Think about Boston
and you will likely experience a flashback to high school
history class--something about redcoats, patriots, Paul
Revere, and a midnight ride. If you were schooled in the
United States you had Boston's role in American history
drilled into your cerebral consciousness, and rightly so:
Boston played a major role in this nation's 18th-century
bid for independence, earning it a proud place in the annals
of U.S. history.
But Boston is more than the historic
icon described in high school history books. It's also a
vibrant urban center offering plenty of opportunity for
fun and frolic, study and learning, and commerce and trade.

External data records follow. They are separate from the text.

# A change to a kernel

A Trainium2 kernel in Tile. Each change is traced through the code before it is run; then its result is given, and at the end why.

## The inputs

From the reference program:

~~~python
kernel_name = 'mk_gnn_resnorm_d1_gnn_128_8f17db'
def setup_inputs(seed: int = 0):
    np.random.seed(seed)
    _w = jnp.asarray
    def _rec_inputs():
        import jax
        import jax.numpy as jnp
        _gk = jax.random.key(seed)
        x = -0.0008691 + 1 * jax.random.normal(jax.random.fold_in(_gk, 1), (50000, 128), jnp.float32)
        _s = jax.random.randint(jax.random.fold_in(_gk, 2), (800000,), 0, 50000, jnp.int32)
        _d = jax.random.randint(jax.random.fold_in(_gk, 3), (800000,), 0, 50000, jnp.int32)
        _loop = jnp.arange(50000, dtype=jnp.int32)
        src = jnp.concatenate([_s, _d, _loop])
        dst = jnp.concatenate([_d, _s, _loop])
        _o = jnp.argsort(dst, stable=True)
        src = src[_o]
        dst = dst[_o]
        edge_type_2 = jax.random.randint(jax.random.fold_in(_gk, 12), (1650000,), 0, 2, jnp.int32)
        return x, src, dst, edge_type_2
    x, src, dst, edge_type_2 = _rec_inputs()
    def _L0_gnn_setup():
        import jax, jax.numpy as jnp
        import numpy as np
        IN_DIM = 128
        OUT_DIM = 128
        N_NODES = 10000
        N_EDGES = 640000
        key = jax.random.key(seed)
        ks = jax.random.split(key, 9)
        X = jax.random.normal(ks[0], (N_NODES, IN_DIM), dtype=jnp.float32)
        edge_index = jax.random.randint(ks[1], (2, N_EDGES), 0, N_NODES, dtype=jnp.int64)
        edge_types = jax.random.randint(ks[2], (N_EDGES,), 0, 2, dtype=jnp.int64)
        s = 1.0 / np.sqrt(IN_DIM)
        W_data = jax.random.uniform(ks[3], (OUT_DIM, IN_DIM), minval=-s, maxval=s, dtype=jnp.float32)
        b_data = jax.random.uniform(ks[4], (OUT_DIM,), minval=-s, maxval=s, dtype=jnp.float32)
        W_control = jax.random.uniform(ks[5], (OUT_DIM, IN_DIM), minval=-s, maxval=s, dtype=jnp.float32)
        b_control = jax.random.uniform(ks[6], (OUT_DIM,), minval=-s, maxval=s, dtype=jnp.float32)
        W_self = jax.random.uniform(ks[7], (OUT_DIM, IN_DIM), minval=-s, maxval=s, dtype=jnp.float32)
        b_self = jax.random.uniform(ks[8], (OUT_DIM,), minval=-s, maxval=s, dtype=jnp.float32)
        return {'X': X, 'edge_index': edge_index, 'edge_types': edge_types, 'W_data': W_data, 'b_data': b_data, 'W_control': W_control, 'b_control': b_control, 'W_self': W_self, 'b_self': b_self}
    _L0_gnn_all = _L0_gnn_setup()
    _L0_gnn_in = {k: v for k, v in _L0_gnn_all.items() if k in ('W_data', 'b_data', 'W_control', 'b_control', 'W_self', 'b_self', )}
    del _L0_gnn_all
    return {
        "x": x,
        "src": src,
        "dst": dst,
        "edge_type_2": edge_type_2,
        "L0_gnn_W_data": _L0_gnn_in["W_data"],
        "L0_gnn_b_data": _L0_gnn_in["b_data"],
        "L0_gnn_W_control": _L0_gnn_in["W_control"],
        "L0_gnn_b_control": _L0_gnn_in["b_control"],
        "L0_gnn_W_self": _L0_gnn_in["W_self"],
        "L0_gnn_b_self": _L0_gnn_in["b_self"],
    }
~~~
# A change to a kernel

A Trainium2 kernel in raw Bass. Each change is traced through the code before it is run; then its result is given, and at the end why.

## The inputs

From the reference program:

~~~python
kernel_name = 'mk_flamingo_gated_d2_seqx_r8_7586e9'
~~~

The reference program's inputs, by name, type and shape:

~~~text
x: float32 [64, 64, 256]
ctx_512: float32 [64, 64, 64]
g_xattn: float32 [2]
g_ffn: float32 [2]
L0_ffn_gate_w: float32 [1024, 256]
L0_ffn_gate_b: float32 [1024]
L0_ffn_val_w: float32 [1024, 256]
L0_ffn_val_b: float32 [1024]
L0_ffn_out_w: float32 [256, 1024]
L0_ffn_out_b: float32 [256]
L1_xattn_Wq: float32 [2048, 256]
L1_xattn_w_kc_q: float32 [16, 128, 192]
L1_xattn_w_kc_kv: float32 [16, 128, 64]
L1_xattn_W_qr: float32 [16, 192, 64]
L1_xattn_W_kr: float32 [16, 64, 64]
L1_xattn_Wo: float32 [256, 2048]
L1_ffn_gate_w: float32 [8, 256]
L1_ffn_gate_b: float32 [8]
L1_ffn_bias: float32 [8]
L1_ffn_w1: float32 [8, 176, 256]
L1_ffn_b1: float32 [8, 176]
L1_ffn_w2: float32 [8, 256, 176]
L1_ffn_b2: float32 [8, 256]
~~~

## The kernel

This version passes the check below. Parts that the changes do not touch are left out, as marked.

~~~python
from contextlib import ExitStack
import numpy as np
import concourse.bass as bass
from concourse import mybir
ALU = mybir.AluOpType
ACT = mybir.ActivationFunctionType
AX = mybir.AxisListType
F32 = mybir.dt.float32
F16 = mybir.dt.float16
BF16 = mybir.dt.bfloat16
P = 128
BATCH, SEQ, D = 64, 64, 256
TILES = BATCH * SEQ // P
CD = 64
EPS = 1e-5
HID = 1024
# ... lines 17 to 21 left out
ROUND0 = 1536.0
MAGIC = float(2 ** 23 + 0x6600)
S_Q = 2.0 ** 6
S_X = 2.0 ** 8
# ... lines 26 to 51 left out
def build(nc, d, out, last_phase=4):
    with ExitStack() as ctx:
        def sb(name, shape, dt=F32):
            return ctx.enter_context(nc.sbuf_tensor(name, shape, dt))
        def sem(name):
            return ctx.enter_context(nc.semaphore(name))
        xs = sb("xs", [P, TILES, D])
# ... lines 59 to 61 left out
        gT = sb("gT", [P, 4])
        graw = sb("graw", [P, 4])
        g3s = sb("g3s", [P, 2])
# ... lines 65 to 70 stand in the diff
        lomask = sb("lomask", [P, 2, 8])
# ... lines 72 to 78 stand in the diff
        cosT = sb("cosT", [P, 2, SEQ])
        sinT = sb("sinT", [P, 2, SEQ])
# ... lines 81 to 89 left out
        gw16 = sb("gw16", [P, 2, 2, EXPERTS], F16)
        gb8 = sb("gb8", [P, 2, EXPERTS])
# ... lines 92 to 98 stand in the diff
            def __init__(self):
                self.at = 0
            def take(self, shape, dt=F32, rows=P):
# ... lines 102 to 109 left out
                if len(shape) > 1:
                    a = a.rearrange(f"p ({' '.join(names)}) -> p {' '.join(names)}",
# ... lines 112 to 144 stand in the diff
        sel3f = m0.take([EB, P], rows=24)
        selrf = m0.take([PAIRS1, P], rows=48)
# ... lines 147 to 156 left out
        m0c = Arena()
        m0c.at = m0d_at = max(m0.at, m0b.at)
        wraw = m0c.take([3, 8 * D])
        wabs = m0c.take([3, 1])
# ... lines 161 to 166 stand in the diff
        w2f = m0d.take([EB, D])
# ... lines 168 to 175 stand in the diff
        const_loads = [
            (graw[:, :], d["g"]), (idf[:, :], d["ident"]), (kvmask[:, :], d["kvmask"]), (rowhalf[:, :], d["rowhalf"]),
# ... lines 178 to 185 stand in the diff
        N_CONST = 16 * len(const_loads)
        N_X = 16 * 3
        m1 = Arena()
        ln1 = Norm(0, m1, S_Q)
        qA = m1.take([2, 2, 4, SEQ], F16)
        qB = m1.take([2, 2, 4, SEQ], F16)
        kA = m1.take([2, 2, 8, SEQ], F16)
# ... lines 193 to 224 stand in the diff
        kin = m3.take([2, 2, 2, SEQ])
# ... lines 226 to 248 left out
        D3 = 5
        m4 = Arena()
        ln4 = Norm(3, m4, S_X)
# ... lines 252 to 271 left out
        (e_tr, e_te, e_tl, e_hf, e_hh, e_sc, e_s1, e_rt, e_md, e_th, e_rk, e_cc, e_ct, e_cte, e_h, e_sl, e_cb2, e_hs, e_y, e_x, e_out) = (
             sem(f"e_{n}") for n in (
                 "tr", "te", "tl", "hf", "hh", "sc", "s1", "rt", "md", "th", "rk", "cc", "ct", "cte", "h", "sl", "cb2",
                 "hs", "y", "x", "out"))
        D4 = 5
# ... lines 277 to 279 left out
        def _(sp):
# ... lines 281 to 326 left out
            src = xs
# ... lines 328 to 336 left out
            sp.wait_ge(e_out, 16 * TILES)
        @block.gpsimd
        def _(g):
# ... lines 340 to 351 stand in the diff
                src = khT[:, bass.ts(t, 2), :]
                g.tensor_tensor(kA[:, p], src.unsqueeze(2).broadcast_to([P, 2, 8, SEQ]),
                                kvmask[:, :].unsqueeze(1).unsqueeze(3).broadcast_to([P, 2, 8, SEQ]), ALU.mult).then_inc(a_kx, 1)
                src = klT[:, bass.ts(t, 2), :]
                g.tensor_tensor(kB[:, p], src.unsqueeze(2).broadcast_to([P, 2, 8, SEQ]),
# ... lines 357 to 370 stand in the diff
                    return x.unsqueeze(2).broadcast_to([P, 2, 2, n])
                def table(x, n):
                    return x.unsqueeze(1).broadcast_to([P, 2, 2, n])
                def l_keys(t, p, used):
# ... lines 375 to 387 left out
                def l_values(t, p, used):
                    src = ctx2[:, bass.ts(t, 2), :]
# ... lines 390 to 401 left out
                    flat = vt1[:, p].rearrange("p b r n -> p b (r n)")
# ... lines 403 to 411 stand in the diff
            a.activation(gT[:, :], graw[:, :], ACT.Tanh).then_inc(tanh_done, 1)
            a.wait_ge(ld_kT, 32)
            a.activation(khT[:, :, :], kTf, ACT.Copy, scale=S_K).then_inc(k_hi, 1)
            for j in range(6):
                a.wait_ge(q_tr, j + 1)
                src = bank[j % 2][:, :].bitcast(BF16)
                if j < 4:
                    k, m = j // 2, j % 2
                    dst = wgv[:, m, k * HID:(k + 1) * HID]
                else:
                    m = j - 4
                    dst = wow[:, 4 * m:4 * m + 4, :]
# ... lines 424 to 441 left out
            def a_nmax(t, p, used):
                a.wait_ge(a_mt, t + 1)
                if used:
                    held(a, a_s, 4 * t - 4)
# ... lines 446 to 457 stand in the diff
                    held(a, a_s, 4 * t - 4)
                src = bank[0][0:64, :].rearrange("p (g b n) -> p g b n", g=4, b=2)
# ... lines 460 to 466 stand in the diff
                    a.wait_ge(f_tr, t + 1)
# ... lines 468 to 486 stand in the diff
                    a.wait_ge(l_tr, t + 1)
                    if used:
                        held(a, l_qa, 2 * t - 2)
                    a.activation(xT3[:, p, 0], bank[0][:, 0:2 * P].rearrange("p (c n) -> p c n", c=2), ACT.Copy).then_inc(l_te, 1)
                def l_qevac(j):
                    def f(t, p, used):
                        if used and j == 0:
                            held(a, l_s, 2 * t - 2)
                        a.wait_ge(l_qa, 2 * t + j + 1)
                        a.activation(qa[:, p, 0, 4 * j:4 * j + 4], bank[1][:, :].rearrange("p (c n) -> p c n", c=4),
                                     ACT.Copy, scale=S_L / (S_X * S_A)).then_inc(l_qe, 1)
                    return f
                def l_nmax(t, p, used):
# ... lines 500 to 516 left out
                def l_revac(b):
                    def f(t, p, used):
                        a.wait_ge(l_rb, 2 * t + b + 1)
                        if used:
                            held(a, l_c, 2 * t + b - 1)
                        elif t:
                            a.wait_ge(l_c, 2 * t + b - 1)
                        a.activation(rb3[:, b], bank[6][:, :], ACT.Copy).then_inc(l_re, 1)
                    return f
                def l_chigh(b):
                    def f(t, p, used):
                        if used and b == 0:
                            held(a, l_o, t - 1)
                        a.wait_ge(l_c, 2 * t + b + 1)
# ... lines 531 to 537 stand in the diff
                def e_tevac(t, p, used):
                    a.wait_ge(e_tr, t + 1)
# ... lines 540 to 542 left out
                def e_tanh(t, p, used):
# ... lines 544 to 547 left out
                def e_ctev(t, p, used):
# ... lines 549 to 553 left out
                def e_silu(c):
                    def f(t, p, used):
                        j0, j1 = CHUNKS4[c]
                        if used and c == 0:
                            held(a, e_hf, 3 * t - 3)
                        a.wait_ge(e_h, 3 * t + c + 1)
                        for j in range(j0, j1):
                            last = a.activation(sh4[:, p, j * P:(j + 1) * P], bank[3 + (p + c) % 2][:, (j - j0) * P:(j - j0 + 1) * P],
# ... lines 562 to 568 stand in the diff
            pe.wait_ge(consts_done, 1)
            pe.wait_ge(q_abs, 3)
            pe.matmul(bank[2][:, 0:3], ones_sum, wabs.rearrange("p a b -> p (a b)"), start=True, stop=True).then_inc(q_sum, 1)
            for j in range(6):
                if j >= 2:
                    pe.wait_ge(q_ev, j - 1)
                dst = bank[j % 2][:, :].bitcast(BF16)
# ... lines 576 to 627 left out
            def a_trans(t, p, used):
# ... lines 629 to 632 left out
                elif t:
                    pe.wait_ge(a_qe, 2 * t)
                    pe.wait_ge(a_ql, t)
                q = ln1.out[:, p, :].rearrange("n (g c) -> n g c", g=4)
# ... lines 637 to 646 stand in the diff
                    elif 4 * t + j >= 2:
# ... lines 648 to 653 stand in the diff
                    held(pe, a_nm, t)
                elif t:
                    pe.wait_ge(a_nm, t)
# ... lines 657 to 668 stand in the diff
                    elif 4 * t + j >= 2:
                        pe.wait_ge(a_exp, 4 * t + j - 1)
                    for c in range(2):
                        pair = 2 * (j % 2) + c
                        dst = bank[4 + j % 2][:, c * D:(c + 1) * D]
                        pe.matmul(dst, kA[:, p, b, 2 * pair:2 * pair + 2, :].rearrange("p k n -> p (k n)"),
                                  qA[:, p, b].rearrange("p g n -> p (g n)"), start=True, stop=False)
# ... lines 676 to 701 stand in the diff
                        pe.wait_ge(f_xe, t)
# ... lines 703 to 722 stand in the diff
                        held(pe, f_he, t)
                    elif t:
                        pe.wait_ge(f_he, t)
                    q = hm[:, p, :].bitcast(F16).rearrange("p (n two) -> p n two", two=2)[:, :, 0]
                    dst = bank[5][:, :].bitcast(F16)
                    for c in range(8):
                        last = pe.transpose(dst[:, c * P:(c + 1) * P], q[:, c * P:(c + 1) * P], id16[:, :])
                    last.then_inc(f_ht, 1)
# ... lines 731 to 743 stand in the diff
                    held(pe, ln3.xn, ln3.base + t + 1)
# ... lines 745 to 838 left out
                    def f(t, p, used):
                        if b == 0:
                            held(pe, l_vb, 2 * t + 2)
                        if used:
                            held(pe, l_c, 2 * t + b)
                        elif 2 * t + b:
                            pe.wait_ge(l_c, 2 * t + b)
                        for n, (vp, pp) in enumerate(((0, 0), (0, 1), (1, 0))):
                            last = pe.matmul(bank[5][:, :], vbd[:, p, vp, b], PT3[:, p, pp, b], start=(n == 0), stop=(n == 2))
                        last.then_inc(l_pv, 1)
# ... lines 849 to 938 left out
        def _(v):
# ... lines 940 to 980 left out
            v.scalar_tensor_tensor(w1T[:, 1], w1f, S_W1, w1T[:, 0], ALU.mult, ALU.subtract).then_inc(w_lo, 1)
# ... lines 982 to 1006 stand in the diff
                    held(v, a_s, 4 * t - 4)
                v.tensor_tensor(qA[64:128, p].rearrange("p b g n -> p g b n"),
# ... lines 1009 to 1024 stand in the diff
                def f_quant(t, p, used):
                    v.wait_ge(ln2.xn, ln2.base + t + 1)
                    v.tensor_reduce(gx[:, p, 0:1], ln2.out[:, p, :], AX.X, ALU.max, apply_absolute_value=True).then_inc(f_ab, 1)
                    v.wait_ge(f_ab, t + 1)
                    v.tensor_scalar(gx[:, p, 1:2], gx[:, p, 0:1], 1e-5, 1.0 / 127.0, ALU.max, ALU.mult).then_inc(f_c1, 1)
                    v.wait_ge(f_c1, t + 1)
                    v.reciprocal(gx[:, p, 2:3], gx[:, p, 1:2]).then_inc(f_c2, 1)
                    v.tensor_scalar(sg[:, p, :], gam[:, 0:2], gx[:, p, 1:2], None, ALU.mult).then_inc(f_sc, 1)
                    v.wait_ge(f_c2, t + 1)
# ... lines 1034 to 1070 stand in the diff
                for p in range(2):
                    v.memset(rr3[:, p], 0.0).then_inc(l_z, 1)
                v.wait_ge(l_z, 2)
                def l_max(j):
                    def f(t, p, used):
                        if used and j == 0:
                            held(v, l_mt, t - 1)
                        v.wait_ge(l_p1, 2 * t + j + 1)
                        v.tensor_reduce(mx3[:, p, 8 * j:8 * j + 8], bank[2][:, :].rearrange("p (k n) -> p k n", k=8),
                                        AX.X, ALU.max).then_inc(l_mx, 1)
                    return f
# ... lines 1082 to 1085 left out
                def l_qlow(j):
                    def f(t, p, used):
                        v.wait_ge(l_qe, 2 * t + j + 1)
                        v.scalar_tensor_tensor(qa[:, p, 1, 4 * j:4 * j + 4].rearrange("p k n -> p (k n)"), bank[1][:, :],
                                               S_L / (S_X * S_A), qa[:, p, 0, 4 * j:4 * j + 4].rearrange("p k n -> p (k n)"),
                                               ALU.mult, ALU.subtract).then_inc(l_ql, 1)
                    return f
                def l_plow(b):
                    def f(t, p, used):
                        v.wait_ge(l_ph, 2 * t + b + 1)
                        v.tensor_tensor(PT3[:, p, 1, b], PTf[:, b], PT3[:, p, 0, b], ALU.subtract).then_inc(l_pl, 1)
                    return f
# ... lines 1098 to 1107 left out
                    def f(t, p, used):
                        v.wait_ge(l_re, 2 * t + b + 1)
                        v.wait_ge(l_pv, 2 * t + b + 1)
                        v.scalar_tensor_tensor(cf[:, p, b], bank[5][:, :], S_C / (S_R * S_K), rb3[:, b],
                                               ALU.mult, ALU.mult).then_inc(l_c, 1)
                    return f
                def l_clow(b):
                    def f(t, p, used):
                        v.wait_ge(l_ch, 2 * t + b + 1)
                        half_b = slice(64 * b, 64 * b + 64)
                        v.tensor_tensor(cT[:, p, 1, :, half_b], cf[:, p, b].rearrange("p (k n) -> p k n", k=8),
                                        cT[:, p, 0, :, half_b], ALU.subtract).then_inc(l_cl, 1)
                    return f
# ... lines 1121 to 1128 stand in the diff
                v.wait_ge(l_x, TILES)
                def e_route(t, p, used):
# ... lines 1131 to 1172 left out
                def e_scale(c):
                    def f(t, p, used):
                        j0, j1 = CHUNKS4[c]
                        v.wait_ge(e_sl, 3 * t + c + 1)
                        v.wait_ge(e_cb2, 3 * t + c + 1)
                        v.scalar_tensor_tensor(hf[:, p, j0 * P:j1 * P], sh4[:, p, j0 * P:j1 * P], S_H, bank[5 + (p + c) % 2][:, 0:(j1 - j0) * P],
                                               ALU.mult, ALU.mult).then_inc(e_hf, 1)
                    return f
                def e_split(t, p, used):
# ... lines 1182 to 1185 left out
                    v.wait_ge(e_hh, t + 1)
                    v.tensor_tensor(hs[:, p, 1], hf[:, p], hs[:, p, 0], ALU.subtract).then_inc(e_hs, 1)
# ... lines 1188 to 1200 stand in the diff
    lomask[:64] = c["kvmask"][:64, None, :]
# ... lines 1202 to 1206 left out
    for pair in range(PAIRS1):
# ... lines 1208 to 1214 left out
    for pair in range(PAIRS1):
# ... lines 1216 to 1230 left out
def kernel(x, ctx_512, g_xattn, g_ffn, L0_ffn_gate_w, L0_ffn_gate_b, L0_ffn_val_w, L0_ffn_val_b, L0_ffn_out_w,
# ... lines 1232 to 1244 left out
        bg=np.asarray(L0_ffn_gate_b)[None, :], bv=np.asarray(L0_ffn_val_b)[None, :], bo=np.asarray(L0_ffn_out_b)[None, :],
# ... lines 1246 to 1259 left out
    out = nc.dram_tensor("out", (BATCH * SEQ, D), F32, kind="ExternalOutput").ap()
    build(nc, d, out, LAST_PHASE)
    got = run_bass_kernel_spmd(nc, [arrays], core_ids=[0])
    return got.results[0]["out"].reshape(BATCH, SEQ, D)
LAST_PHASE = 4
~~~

Though Boston's first permanent European
resident, Reverend William Blaxton, settled in the 1620s
at the site of today's Boston Common, the city's oldest
neighborhood is actually the North End. It is here that
you'll find Boston's oldest wooden house. Dating to 1680,
the historic dwelling was once the home of noted patriot
Paul Revere and his family. In the early part of the 19th
century, Irish immigrants began to settle in the North End
followed by Italian settlers in the 1890s. Today this area
is Boston's unofficial "Little Italy."
Starting in the North End, stroll a few
blocks west to Faneuil Hall and Quincy Market. These well-known
sites are surrounded by an array of equally historic structures
dating to the days before the American Revolution. Cross
Congress Street and head south and you'll pass through Boston's
financial district, downtown, the theater district, and
Chinatown. Continue west and you'll see the famed golden
dome crowning the Massachusetts State House at the foot
of Beacon Hill--Boston's Brahmin neighborhood. Cross Beacon
Street and you're at Boston Common. Make your way through
the Common to Charles Street and you're facing the Public
Garden.
A bit farther and you're in the Back
Bay. The result of an immense engineering coup, the Back
Bay really was a bay until the latter part of the 19th century
when planners decided to dam the Charles River and fill
the swampy wetlands. Stroll along Newbury Street with its
trendy boutiques and fashionable cafes, or Marlborough Street
with its charming gas lanterns and brownstone townhouses,
and it's difficult to believe that the Back Bay as we know
it didn't exist until just over 100 years ago.
As it prepares to enter the 21st century,
Boston continues to change with the times. In the immediate
future, the city looks forward to the completion of the
Big Dig construction project and the depression of the Central
Artery, a project that will reunite the North End and the
waterfront with downtown and make the city whole again.